Through basic strategies like covered calls and cash-secured puts, DOV venues offer retail traders a way to hedge yields and provide liquidity to underlying options protocols. Options platforms like Ribbon have already expanded their TVL to $300 million, while new venues like Friktion (over $100 million TVL) and Katana (over $45 million TVL) have rapidly grown within weeks of launch, indicating strong market interest.

As these protocols continue to expand, we expect the decentralized options trading experience to become smoother.

Overall, the phase of thriving decentralized options has finally been established, and we anticipate a significant influx of capital into this space over the next 12-24 months, particularly in Solana and Ethereum scaling solutions.

Jump Crypto: 2022 Will Be the Year of Crypto Derivatives

In addition to decentralized futures, options, and structured products, we are excited to continue seeing innovative crypto-native products (such as perpetual options) being developed in the sandbox. Inspired by the success of perpetual futures products, Dave White and Sam Bankman-Fried proposed perpetual options products in their original paper.

By taking a weighted average, a basket of options with different maturities can replicate perpetual options, where each option is weighted in an exponentially weighted arithmetic manner (i.e., 50% contracts expiring today, 25% contracts expiring tomorrow, etc.), making replication relatively straightforward. Protocols like 0101 have also implemented floating strike prices, which are exponentially weighted moving averages of the underlying asset price over time, allowing for the perpetual merging of all strike prices while retaining their perpetual characteristics.
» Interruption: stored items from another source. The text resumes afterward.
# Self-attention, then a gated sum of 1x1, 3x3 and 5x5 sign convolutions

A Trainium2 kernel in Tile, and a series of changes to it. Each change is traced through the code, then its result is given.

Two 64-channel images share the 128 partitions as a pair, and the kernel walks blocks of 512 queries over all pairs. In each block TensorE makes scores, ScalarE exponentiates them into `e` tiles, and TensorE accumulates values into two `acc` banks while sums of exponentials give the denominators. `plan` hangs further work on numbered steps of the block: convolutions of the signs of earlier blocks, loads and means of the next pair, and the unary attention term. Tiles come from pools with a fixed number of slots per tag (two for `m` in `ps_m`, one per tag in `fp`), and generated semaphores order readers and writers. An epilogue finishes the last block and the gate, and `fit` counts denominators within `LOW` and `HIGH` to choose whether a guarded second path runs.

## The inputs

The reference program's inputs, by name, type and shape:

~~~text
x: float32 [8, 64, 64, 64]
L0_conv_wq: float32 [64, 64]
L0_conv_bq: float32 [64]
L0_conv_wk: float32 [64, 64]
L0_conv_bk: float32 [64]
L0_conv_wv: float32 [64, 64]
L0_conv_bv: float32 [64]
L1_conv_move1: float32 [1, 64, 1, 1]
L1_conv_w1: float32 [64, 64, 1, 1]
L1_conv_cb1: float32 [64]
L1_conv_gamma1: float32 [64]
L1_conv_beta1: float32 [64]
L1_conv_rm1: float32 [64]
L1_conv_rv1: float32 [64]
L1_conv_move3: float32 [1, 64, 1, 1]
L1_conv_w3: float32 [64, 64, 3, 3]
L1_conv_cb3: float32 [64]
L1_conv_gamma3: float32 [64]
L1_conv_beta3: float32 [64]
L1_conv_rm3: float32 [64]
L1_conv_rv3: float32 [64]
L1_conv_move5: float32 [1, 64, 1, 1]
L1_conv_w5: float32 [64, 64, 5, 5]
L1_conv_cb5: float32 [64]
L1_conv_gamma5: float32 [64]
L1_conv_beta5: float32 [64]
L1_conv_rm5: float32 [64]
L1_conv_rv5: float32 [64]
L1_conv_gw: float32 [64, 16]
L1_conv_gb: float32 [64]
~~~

Finally, we are also seeing the emergence of protocols like Deri, which offer perpetual futures and perpetual options, allowing users to trade derivatives in a very DeFi-native manner, providing options and futures for hedging, speculation, and arbitrage, all on-chain. We hope to see many of these products on mainnet soon.

Conclusion

We firmly believe that the decentralized derivatives market is on the brink of tremendous growth in the next 12-24 months. The infrastructure to unleash these products and support the next wave of billion-dollar protocols is already in place. As we enter 2022, we are very excited to support some of the most fundamental projects driving this revolution, including Paradigm, Zeta Markets, Friktion, Lyra, Drift, and others.